> **Problem details**
Copy each line of the records that contains the word "CAST".

> **Extracted data**

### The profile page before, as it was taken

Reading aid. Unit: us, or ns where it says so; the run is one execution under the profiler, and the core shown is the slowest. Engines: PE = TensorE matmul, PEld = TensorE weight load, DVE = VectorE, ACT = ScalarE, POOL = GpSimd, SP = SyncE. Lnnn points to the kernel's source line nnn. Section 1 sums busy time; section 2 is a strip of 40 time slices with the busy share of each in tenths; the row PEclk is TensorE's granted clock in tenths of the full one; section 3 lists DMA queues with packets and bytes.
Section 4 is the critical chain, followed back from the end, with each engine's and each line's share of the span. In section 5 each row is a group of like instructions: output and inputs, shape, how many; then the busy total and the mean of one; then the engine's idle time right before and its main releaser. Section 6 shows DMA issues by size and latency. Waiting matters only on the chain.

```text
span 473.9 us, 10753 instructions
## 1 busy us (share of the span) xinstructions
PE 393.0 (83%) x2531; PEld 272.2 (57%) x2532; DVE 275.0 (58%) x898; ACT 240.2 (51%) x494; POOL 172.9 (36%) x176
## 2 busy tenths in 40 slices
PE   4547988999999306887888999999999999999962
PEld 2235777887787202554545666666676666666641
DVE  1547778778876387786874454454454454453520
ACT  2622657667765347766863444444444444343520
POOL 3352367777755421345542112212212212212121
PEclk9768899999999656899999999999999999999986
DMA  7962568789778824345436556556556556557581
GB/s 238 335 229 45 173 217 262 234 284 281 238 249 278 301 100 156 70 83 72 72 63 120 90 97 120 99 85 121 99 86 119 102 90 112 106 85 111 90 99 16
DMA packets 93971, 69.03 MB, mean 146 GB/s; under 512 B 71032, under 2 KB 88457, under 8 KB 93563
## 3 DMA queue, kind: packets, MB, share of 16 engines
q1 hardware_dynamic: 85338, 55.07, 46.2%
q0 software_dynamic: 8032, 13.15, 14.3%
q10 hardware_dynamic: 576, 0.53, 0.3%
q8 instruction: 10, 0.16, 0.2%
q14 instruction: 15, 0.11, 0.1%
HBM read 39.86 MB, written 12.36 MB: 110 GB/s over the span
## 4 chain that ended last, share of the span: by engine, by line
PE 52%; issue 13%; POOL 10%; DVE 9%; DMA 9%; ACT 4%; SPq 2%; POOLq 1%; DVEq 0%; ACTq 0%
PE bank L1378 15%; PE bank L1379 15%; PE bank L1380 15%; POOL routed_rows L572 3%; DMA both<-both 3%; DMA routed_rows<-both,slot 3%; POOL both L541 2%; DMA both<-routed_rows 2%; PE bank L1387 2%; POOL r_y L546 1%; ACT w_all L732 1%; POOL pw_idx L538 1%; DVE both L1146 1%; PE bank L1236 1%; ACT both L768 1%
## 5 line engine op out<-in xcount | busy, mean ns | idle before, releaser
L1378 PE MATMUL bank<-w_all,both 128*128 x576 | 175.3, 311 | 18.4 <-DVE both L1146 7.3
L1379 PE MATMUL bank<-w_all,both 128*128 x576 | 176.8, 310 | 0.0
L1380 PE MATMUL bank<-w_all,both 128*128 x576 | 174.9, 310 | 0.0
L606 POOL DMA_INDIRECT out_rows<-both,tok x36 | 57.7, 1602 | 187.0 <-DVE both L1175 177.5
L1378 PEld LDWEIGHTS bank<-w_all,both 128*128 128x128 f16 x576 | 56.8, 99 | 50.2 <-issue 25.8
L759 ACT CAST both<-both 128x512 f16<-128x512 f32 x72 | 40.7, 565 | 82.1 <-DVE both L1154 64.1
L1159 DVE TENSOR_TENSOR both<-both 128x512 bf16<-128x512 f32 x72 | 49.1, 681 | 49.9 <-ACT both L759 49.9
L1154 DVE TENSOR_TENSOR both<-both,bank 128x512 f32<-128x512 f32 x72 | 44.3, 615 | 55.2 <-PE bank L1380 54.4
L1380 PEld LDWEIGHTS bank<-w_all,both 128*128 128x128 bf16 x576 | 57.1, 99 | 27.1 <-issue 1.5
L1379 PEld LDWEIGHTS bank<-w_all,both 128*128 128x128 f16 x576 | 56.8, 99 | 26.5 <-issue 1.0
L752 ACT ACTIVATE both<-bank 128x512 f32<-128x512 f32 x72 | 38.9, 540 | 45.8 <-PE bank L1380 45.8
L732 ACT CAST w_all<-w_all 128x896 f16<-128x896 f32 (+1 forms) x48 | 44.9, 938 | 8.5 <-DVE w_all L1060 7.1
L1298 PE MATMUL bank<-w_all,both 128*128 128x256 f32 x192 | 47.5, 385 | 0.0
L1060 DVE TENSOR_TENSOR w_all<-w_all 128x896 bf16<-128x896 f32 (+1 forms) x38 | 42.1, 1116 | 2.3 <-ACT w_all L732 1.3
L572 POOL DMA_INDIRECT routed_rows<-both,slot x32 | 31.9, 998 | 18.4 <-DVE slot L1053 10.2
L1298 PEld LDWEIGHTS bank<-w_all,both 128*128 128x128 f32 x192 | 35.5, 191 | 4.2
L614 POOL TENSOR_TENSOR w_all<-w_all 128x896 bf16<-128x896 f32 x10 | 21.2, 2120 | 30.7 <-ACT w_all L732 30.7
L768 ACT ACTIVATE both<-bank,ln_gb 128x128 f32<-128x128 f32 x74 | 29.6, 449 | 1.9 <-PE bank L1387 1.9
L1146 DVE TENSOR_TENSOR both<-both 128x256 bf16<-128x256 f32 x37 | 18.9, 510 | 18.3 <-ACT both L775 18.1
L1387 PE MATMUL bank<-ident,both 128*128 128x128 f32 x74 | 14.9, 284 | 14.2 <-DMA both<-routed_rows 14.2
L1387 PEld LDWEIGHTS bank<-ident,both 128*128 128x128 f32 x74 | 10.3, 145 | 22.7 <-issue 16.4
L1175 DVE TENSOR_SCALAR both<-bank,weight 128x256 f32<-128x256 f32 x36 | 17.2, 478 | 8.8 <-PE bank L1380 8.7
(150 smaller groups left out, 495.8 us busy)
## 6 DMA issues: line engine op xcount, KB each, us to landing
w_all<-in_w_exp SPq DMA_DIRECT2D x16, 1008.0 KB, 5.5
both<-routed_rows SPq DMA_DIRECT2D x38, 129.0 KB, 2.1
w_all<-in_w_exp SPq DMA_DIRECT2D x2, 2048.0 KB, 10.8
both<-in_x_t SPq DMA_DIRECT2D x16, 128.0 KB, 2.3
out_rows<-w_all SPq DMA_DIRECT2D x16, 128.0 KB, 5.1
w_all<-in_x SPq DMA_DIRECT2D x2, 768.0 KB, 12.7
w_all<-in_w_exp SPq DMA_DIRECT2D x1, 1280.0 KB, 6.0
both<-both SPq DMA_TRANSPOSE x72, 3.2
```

> **Solution for this exercise**
L759 ACT CAST both<-both 128x512 f16<-128x512 f32 x72 | 40.7, 565 | 82.1 <-DVE both L1154 64.1
L732 ACT CAST w_all<-w_all 128x896 f16<-128x896 f32 (+1 forms) x48 | 44.9, 938 | 8.5 <-DVE w_all L1060 7.1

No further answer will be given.